Management is the most noble of professions if it’s practiced well. No other occupation offers as many ways to help others learn and grow, take responsibility and be recognized for achievement, and contribute to the success of a team. More and more MBA students come to school thinking that a career in business means buying, selling, and investing in companies. That’s unfortunate. Doing deals doesn’t yield the deep rewards that come from building up people.

The third has to do with his observation of fellow Harvard Business School classmates (including Jeff Skilling of Enron infamy), and their tendency to be ‘successful’ but unhappy:

People who are driven to excel have this unconscious propensity to underinvest in their families and overinvest in their careers—even though intimate and loving relationships with their families are the most powerful and enduring source of happiness.

When people who have a high need for achievement… have an extra half hour of time or an extra ounce of energy, they’ll unconsciously allocate it to activities that yield the most tangible accomplishments. And our careers provide the most concrete evidence that we’re moving forward… In contrast, investing time and energy in your relationship with your spouse and children typically doesn’t offer that same immediate sense of achievement.

While there are many other great nuggets in this post, which make reading the whole thing a must, the last I will share is his observations on the definition and value of humility:

One characteristic of these humble people stood out: They had a high level of self-esteem. They knew who they were, and they felt good about who they were. We also decided that humility was defined not by self-deprecating behavior or attitudes but by the esteem with which you regard others. Good behavior flows naturally from that kind of humility. For example, you would never steal from someone, because you respect that person too much. You’d never lie to someone, either.

LeBron Lends Lesson on Loyalty by Adam Morris

I’m not sure which personnel change has received more coverage, Obama firing McChrystal, or LeBron James leaving Cleveland for Miami. Certainly the situation is very different, in the first case it was the attitude of the subordinate in question, in the latter it seems the ownership may be the ones with the bad attitude.

Morris points out in his article that LeBron is deciding to leave a team that offered him more money ($30M more!), the ability to play in his home town, and a very loyal base of fans, for a chance to play on a team that has a better chance to win a championship. But is that really the reason?
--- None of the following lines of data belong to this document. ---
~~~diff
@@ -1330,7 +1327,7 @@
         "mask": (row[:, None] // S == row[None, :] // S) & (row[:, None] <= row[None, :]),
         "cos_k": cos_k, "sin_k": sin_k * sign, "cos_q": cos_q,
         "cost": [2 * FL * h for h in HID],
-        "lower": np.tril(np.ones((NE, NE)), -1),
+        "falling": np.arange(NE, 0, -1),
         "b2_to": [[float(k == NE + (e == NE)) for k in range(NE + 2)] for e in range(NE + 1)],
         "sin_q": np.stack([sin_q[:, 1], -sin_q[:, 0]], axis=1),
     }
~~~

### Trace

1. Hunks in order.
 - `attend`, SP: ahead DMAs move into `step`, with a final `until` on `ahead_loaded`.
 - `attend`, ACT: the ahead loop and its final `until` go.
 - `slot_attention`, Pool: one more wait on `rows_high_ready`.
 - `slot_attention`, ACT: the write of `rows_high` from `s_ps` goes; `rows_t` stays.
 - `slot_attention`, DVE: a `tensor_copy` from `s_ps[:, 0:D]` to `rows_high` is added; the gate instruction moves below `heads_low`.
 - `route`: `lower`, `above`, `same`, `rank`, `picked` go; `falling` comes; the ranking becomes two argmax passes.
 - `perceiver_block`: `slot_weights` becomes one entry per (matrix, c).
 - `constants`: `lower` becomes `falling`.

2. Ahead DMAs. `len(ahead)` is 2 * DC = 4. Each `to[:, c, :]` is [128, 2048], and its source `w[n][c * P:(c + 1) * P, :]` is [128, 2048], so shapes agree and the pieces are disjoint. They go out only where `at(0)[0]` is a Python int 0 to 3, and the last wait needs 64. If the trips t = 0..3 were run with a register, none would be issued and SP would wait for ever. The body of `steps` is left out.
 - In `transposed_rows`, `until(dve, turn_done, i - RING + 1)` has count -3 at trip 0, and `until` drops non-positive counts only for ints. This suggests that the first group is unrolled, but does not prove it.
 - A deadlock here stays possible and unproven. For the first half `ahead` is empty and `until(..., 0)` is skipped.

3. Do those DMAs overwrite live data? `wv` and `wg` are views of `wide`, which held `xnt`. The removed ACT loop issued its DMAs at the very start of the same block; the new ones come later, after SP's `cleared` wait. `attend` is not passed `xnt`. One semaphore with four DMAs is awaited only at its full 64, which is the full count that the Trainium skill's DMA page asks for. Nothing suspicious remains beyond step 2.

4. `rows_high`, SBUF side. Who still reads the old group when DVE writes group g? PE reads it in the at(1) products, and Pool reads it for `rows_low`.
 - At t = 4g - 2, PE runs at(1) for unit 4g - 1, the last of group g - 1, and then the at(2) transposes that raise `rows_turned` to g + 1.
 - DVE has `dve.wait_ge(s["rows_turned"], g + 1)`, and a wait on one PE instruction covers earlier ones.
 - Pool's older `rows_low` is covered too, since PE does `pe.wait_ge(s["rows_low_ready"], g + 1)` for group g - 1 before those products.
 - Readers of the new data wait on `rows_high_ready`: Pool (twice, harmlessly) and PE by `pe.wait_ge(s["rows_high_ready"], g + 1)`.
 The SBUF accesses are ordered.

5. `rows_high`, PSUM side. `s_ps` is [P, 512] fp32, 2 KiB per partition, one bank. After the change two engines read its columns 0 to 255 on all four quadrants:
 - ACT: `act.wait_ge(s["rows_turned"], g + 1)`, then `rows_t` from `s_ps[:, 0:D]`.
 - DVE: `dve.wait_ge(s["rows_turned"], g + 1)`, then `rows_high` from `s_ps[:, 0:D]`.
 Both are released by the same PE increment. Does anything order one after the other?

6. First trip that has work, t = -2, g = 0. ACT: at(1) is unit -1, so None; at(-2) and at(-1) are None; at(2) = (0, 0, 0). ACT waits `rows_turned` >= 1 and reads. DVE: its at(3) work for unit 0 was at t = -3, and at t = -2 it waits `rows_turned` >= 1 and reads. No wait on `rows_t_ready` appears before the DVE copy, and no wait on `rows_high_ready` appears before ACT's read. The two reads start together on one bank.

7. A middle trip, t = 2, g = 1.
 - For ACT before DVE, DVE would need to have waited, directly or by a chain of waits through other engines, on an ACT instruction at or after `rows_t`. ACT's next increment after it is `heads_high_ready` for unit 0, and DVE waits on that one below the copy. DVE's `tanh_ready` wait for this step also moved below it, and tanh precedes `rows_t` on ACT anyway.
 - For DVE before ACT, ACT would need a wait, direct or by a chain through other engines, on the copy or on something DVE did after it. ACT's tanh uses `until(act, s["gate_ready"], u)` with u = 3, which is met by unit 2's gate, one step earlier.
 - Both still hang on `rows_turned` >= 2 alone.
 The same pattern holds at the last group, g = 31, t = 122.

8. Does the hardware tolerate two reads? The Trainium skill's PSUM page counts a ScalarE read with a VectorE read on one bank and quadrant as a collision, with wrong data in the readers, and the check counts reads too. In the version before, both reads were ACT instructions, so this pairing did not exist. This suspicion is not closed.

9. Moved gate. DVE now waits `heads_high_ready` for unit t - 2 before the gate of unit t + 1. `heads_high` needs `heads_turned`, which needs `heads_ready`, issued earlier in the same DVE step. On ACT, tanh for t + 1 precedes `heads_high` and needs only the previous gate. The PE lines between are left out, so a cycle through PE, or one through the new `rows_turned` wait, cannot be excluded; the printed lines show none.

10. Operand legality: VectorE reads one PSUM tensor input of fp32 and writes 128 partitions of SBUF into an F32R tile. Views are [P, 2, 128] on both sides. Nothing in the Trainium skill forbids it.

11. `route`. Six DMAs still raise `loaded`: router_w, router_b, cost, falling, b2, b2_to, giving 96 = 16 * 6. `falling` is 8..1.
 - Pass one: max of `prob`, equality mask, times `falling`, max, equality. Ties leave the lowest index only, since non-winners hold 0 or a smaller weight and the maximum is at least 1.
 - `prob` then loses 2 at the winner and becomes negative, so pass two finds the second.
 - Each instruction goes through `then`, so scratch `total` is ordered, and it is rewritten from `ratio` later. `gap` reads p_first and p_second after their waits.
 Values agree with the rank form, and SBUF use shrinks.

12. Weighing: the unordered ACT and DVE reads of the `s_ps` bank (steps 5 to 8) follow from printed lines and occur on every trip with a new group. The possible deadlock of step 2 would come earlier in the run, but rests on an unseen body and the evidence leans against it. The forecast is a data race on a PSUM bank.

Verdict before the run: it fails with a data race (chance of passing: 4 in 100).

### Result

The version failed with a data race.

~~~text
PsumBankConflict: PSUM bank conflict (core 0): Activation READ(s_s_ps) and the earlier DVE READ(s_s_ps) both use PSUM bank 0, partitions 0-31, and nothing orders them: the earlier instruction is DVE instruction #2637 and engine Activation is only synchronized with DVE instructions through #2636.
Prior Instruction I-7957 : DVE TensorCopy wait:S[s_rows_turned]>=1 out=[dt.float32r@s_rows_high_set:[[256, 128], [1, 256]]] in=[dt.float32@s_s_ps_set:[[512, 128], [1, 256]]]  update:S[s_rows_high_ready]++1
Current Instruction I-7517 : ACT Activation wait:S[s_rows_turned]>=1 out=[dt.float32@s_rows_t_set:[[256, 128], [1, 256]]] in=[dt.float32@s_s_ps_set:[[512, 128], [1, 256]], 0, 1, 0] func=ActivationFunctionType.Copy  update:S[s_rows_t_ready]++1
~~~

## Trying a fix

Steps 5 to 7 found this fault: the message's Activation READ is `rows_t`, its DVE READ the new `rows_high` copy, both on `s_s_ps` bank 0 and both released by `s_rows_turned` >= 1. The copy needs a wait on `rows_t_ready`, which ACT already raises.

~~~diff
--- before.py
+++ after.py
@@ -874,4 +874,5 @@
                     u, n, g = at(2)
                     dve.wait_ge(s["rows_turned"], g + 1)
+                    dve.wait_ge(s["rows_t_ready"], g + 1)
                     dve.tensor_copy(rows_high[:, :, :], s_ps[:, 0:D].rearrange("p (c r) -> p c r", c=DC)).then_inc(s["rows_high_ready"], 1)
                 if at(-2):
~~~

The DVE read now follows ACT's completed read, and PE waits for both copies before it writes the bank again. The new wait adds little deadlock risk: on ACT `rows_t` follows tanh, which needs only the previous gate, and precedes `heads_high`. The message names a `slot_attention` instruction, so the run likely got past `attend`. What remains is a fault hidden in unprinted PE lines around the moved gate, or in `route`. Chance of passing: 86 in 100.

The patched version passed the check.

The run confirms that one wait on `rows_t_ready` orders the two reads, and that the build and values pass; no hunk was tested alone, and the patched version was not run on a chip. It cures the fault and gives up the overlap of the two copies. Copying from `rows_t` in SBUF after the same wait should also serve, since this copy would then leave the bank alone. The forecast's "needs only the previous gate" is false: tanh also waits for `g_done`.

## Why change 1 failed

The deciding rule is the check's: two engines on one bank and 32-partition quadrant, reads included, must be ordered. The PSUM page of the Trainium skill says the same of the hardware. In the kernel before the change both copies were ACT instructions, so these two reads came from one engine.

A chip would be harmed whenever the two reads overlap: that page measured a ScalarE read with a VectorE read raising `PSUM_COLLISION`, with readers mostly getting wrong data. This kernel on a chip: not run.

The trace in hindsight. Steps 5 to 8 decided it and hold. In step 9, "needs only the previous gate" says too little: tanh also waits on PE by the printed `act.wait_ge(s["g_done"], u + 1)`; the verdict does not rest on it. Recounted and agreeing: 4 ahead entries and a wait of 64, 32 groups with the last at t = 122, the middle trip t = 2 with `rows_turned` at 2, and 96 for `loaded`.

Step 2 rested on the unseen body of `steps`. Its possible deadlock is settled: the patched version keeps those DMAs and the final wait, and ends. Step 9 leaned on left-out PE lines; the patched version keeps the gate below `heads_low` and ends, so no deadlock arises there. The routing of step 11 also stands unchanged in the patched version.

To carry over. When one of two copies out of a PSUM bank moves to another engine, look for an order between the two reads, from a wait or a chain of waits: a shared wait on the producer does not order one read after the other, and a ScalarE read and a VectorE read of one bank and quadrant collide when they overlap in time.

As an organization, you might do everything right but inevitably you will still lose a star employee. Sometimes, it’s out of your control. What you can control is how you handle these situations. There is nothing to be gained by burning a bridge that doesn’t need to be burnt. Who knows, perhaps you and that star employee might want to reunite one day.

That was a lesson that Dan Gilbert, owner of the Cleveland Cavaliers, apparently was never taught. Within an hour of LeBron’s announcement, Gilbert posted this scathing Open Letter [available via Morris' post] to Fans on the Cavaliers website. This provides great insight into the type of leadership at the top of the Cavaliers organization and demonstrates why they were unable to earn LeBron’s loyalty. After all, loyalty is a two-way street and it’s similar to respect in that it must be earned, not demanded or assumed [Emphasis Psyche].

Morris does his best to be diplomatic, by suggesting that it was ‘out of Cleveland’s control’, but I think his last comment really nailed truth of the matter, and certainly what leaders can learn from this example!